Как и юноша, старик неуловимо-ловко избежал того, чтобы бесстрашная от отчаянья крестьянка поймала его за лодыжку.
— Тварь должна быть уничтожена, — строго молвил старый воин, проходя мимо барахтающейся в пыль Ильки.
— Да не тварь он! Ведь не знаете наверняка, добрые господа!
Это восклицание болотники оставили без ответа.
Барбак отпрянул в хижину. И спустя пару ударов сердца порог ее перешагнул юноша. Мельком глянув на старосту, он опустил забрало и обнажил меч.

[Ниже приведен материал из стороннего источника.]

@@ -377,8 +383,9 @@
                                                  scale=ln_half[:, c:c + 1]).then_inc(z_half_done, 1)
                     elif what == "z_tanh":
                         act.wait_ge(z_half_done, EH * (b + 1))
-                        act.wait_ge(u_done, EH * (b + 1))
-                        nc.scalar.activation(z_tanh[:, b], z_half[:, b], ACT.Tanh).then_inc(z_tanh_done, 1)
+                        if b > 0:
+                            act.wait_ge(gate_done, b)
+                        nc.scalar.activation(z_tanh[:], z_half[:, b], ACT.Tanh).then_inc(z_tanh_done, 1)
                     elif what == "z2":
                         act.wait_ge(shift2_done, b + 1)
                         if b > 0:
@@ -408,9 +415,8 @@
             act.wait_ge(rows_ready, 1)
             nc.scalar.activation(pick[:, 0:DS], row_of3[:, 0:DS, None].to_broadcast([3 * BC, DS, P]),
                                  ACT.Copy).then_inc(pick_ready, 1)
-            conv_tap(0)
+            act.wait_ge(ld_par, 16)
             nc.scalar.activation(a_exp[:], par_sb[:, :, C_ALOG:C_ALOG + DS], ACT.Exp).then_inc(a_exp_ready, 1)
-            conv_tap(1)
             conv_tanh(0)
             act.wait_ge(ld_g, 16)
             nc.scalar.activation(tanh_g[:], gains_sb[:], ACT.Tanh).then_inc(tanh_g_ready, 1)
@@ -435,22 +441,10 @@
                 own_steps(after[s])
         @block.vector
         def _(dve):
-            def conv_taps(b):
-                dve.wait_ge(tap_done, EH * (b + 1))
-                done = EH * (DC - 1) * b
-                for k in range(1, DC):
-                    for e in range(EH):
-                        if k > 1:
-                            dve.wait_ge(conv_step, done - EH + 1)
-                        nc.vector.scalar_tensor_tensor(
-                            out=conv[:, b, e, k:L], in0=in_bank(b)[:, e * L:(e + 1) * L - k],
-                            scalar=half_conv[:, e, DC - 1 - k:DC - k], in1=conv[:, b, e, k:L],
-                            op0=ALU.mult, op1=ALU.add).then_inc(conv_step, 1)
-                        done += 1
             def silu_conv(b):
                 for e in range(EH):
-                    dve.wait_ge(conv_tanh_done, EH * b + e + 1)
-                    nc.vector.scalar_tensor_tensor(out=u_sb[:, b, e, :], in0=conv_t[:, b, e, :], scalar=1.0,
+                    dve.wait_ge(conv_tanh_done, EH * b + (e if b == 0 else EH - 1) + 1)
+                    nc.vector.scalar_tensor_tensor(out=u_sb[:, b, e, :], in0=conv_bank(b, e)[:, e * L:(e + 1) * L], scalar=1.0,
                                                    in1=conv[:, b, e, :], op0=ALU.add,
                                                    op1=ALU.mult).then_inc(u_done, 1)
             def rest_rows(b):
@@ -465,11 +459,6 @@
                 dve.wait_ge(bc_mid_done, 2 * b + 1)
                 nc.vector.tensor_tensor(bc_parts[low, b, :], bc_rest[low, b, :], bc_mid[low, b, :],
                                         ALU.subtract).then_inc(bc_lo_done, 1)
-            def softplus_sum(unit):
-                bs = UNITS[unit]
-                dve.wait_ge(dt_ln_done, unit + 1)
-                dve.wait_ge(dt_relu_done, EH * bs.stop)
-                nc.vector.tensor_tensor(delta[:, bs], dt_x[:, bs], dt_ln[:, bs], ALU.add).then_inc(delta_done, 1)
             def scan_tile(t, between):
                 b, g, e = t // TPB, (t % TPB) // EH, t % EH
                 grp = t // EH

Увидев диковинно искривленный багровый клинок, староста зажмурился.
— Помилуйте, — только и пролепетал Барбак, — старался я… Что уж с этими тупоумными поделаешь…
Когда он открыл глаза, болотника в хижине не было. Болотник прыгнул в погреб.
Он стоял, прижавшись к стене. Он и сам не понял, как это случилось — прямо перед ним оказался закованный в черные доспехи рыцарь. Лицо его было закрыто решеткой забрала, а в руке страшным багровым светом светился изогнутый клинок меча. Откуда взялся этот рыцарь?
Аж успел выкрикнуть:
— Не надо!
Это не возымело никакого действия. Багровый клинок метнулся к нему, и пленник, понимая уже, что сейчас умрет, проорал что-то срывающимся больным голосом.
Клинок замер у его лица. Аж перевел дыхание. Потом заорал снова. Этот безмолвный черный рыцарь пугал его так сильно, что парень даже не отдавал себе отчета в том, что именно орал. Но пронзительные его мольбы неожиданно подействовали. Клинок с лязгом влетел в ножны. Рыцарь одним движением сбросил с правой руки латную перчатку (наверное, она крепилась к основному доспеху каким-то хитрым замком) и вытянул вперед руку. Потом, безошибочно угадав в полутьме местонахождение ужасной раны, вложил в нее беспощадно твердые пальцы.
Такой боли Аж не чувствовал никогда. Глаза его взорвались снопом ярких искр. Ноги подломились, и парень лишился чувств.
Когда Кай выволок наружу крестьянина, шею которого оплетала веревка, Барбак охнул и рванулся к выходу. Но на пороге хижины столкнулся со стариком-болотником, едва не напоровшись на шипы его доспеха. Герб удивленно нахмурился, глядя на Кая.
— Он не может являться Тварью, — ответил Кай на безмолвный вопрос старого рыцаря.
— Он укушен оборотнем, — возразил Герб, — рано или поздно этот человек станет Тварью — обращение неотвратимо.
Кай дернул конец веревки, который держал в руках. Аж, постанывая, открыл глаза. Понемногу парень приходил в себя.
— Тварь — есть нечеловек, вредящий людям, — сказал юноша. — Когда он молил меня о пощаде, он прокричал о том, что на нем нет вины. Он никогда не причинял людям никакого вреда.
— Пока — не причинял, — уточнил Герб. — Но как только взойдет луна…
— Да, — сказал Кай. — Но сейчас он еще остается человеком. На нем еще нет крови, а значит — на нем еще нет вины. Следовательно, он не подпадает под определение Твари. Убив его сейчас, я изменю правилам Кодекса. Не забывай, брат Герб, пока мы не создали новые правила, мы обязаны придерживаться прежних.
— Что ж… — подумав, проговорил Герб, — возможно, ты прав.